The result is intentionally descriptive. `Kind` tells you whether the candidate came from frontmatter, a Markdown code block, an XML-like tag, or raw text. `Format` records the guessed data format. The row and column fields let a tool point back to the original source.

## Narrow the extractor when the wrapper is known

Once a script knows the source shape, call a specific helper. This makes command behavior easier to explain and tests easier to read.

```js
const frontmatter = extract.frontmatter(markdownText);
const blocks = extract.markdownCodeBlocks(markdownText);
const tagged = extract.xmlTagged(modelResponse);
const raw = extract.rawStructured(possibleJsonOrYaml);
```

The XML helper is XML-like rather than a full XML parser. It recognizes simple same-name wrappers such as `<json>...</json>` and `<yaml>...</yaml>`, which are common in model responses and prompt protocols.

## Validate before parsing

Candidates are not trusted parsed values. Validate a candidate before handing its payload to `JSON.parse()` or to a YAML parser.

```js
const candidate = extract.all(input)[0];
const validation = extract.validate(candidate);

if (!validation.Valid) {
  throw new Error("candidate did not validate");
}

console.log(validation.Sanitized);
```

For JSON and YAML, validation delegates to the same repair semantics exposed by `require("sanitize")`. That means extraction and repair compose: first find the likely payload, then ask the format-specific sanitizer whether it can be made parseable.

## Preserve positions in tools

A command-line tool can return only the payload text, but a review tool should preserve positions. `StartRow`, `StartColumn`, `PayloadStartRow`, and `PayloadStartColumn` are what make it possible to highlight the wrapper and explain the extraction result to a user.

```js
const rows = extract.all(input).map((candidate) => ({
  kind: candidate.Kind,
  format: candidate.Format,
  startsAt: `${candidate.StartRow}:${candidate.StartColumn}`,
  payloadStartsAt: `${candidate.PayloadStartRow}:${candidate.PayloadStartColumn}`,
}));
```

## Decide how to handle overlaps

`all()` currently keeps overlapping candidates. That is a feature of the evidence-first design. A document can have YAML frontmatter and also look like a raw YAML document; a Markdown code block can appear inside a larger wrapper. The module shows the evidence and leaves the policy to the caller.

Common policies are:

- Prefer wrapped candidates over raw whole-document candidates.
- Show every candidate to a human reviewer.
- Validate every candidate and keep the highest-confidence valid result.

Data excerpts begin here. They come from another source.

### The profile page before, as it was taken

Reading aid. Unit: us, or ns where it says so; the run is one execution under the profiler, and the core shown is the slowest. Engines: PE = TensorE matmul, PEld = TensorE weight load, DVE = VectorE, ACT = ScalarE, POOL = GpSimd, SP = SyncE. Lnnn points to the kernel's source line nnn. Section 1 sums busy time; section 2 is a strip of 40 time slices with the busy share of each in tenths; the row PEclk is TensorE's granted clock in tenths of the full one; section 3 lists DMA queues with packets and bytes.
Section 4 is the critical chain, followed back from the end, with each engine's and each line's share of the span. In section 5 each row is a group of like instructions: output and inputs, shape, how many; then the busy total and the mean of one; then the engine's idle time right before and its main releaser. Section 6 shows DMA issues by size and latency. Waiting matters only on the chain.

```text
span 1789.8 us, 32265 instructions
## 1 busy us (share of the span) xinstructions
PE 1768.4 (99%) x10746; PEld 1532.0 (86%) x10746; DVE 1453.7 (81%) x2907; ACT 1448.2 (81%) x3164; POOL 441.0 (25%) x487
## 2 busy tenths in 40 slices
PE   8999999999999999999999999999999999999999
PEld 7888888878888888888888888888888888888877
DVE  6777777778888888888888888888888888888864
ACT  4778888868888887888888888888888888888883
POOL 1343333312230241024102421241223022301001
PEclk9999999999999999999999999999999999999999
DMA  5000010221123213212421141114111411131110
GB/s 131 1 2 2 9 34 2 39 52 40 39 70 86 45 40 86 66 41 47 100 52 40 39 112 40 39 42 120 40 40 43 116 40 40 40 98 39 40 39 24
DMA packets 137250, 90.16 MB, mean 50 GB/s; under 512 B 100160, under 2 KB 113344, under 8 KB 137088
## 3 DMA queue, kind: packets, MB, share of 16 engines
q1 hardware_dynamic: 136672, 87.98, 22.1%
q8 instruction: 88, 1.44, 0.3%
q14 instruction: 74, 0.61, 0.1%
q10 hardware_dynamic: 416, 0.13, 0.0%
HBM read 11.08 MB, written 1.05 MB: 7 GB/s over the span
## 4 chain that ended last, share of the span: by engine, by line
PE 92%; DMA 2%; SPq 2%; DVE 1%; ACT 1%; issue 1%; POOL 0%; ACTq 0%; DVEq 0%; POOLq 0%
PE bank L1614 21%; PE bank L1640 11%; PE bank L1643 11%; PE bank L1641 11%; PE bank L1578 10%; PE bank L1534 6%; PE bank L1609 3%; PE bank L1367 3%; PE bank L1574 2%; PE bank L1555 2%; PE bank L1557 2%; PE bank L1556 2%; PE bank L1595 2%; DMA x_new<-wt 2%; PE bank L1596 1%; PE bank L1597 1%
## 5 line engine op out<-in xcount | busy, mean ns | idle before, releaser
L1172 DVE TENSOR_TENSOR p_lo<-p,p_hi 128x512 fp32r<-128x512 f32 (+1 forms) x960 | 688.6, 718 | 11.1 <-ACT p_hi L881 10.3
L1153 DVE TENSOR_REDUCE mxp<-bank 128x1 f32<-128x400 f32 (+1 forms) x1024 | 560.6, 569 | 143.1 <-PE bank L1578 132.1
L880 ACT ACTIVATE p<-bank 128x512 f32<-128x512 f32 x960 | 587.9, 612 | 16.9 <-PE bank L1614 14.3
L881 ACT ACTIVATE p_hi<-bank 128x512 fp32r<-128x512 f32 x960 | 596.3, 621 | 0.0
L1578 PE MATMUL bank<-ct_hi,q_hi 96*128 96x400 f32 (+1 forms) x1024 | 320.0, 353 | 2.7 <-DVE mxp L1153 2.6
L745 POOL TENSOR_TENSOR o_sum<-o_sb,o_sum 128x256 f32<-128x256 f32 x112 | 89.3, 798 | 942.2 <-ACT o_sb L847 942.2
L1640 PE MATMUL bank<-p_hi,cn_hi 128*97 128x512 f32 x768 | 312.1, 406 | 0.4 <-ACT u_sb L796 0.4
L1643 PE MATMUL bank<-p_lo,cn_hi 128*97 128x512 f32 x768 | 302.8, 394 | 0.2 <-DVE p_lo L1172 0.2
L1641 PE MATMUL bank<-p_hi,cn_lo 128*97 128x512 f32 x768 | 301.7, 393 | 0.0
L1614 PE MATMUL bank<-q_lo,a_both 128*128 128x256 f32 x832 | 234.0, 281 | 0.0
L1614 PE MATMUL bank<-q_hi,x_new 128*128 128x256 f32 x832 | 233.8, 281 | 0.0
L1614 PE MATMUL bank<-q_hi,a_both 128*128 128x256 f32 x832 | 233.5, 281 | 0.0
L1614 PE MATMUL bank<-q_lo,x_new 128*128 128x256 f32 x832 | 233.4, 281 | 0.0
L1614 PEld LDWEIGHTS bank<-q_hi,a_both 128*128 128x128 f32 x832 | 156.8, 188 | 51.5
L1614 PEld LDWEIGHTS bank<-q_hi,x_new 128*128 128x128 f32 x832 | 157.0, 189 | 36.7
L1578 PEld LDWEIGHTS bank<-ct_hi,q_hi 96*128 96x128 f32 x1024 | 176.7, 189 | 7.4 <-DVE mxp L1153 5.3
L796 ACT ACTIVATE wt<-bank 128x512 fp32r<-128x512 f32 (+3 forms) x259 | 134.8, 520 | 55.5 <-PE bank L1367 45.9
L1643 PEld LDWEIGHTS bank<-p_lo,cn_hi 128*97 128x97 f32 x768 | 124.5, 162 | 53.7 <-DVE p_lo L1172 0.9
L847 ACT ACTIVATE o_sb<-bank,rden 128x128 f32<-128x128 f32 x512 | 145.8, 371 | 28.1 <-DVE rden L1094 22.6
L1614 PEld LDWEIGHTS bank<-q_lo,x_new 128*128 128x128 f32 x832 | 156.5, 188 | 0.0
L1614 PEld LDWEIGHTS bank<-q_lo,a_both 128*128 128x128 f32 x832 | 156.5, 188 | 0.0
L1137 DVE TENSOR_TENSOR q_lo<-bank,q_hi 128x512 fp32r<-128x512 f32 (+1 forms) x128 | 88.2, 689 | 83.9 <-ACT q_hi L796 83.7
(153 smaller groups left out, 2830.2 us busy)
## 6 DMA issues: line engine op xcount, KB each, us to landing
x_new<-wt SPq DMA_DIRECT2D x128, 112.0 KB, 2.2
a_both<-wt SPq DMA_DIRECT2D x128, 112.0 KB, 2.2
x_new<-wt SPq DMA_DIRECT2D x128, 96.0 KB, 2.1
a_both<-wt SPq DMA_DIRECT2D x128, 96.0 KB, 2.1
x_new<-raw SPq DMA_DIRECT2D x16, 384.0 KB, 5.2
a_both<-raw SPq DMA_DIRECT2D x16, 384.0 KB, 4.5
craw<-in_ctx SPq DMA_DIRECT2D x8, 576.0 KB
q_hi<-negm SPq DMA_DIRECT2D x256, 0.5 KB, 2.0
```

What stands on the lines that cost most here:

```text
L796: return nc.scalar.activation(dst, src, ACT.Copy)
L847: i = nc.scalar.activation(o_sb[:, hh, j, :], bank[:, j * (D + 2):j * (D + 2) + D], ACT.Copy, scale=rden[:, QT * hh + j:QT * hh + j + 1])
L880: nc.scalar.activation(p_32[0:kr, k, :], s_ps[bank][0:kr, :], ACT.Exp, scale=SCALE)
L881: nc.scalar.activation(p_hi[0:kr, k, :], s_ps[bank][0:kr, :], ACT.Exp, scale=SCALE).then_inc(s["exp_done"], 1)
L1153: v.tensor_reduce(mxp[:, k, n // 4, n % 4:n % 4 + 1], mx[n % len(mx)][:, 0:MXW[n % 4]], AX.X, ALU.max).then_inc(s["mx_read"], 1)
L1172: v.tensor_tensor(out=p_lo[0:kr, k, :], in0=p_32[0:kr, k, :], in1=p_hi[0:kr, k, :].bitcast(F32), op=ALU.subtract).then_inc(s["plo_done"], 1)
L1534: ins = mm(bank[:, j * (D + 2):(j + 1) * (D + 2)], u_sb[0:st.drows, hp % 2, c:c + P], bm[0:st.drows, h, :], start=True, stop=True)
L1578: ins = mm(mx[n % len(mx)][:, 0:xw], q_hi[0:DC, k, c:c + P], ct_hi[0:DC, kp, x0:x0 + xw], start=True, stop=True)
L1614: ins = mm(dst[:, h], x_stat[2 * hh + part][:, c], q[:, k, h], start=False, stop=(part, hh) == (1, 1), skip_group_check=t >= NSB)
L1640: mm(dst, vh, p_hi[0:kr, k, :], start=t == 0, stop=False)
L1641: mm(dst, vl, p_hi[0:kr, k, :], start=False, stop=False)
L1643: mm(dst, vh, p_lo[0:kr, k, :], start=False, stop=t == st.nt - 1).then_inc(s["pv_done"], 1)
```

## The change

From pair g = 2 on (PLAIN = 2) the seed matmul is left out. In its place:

## Running the included examples

The demo script reads a sample Markdown document and prints the discovered candidates and validation results.

```bash
./dist/goja-text run examples/js/extract-demo.js
```

The bundled root-mounted JavaScript verbs turn extraction into reusable commands:

```bash
./dist/goja-text extract list examples/text/structured-data-sample.md
./dist/goja-text extract validate examples/text/structured-data-sample.md
```

These verbs are a useful starting point for automation because they return structured rows rather than prose output.

## Key points

- Extraction returns candidates, not trusted values.
- Positions and wrapper metadata are part of the result because they make extraction explainable.
- Use specific helpers when the source shape is known; use `all()` when exploring mixed documents.
- Validate candidates before parsing or applying domain rules.
- Treat overlap handling as an application policy, not a hidden module decision.